Een onschuldige kalverliefde leidt tot een ongewenste zwangerschap. Hikari, een veertienjarig schoolmeisje uit Nara, staat onder druk om haar kind voor adoptie af te staan. Vijfhonderd kilometer verder, in Tokyo, lukt het Satoko maar niet om zwanger te worden. Haar echtgenoot Kiyokazu is wanhopig. Hij worstelt met schuldgevoelens omdat hij niet kan beantwoorden aan de traditionele waarden. Wat voor een echtgenoot is hij als hij zijn vrouw geen kind kan schenken? Dit drijft hem zo ver dat hij de scheiding aanvraagt. Het koppel maakt kennis met ‘Baby Baton’, een organisatie die ongewenst zwangere vrouwen opvangt en adoptieouders zoekt voor hun kinderen. De puzzelstukken vallen op hun plaats: ze adopteren de jongen Asato, de baby van Hikari.

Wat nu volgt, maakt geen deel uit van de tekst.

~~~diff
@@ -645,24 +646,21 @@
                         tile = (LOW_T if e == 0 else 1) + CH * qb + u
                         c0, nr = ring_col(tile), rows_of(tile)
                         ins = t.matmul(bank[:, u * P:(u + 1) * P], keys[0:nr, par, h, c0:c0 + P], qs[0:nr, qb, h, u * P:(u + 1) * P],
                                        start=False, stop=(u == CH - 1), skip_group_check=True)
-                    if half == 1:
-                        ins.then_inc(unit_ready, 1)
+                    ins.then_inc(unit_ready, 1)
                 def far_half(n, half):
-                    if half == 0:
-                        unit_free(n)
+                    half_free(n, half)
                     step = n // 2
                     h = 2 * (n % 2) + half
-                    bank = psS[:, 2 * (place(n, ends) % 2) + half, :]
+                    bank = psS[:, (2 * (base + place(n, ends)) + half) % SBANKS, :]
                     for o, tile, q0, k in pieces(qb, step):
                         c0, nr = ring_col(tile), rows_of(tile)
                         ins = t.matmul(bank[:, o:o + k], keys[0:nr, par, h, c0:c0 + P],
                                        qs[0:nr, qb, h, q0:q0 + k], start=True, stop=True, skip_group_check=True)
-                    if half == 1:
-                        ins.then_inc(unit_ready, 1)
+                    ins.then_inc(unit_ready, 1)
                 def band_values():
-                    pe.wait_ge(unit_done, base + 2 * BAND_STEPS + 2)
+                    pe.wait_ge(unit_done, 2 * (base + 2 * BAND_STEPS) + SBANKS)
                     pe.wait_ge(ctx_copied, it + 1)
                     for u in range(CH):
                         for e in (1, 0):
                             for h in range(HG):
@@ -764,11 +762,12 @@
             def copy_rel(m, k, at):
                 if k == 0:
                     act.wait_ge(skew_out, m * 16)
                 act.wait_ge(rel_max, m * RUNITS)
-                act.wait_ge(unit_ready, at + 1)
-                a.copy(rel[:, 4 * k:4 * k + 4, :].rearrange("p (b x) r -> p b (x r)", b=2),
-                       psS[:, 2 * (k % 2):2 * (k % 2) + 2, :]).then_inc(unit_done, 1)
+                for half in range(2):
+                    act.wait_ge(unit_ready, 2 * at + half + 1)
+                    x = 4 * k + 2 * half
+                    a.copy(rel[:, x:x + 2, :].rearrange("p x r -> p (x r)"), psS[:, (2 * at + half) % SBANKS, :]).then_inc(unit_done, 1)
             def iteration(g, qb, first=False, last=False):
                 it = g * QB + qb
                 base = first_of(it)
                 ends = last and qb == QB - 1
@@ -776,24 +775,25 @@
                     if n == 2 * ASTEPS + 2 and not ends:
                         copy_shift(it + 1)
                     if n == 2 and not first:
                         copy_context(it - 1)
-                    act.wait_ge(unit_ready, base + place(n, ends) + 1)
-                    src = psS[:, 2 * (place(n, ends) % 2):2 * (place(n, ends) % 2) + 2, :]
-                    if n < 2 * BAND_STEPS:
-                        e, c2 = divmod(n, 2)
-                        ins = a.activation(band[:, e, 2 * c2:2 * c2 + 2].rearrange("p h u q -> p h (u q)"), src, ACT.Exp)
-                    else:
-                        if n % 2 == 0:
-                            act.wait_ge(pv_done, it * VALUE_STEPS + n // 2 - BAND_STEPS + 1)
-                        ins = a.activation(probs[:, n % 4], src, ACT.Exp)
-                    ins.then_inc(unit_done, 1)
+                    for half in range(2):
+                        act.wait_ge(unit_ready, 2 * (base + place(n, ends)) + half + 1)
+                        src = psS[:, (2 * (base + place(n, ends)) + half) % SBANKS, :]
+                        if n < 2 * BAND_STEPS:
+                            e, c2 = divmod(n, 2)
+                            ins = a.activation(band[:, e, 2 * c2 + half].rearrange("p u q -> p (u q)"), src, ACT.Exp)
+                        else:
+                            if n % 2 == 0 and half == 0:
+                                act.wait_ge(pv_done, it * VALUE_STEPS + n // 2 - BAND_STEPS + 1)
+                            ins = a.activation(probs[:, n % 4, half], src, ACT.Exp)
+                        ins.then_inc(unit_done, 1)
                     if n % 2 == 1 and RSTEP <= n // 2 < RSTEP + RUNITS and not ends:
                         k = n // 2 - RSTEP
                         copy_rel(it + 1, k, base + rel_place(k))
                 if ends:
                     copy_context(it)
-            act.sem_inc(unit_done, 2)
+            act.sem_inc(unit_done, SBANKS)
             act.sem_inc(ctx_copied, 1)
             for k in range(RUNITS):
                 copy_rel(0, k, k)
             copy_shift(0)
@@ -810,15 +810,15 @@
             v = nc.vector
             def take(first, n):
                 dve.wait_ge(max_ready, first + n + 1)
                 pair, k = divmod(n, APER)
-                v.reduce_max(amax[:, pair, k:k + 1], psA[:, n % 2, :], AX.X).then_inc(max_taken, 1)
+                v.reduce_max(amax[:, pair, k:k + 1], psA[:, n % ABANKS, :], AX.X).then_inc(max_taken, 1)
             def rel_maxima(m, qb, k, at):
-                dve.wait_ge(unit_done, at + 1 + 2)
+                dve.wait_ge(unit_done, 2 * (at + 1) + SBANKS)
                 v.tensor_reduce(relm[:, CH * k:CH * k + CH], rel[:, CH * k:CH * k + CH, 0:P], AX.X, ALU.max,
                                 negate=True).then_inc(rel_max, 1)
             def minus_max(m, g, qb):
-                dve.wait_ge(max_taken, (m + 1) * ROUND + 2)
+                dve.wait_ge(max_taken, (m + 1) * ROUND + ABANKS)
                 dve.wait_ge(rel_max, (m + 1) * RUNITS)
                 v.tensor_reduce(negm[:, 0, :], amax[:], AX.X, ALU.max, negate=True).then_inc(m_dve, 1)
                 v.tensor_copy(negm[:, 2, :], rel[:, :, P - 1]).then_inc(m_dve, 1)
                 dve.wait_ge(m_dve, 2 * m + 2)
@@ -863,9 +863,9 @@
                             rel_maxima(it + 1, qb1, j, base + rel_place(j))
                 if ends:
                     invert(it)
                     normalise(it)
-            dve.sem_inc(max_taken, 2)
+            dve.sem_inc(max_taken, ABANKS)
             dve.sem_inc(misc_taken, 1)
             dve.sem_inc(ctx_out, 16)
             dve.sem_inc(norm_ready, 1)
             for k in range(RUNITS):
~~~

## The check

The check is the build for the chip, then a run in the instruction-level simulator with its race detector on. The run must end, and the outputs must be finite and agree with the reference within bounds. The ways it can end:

Satoko en Kiyokazu genieten van hun gezinsgeluk tot Hikari jaren later – Asato is al een kleuter – bij hen op de stoep staat. De vrouw met gebleekte haren en schreeuwerige bomberjack die haar kind óf geld eist, lijkt helemaal niet meer op de onzekere veertienjarige die haar kind afstond. Satoko en Kiyokazu geloven hun ogen niet. Staat Asato’s biologische moeder voor hen, of hebben ze te maken met een oplichtster die uit is op een smak geld?
Regisseur Naomi Kawase verfilmde de roman van de Japanse schrijver Mizuki Tsujimura in lyrische, zonovergoten beelden en gevoelige scènes. Door flashbacks kijken we naar de liefde van een biologische- en een adoptiemoeder voor hun kind. Beiden zijn “echte moeders”.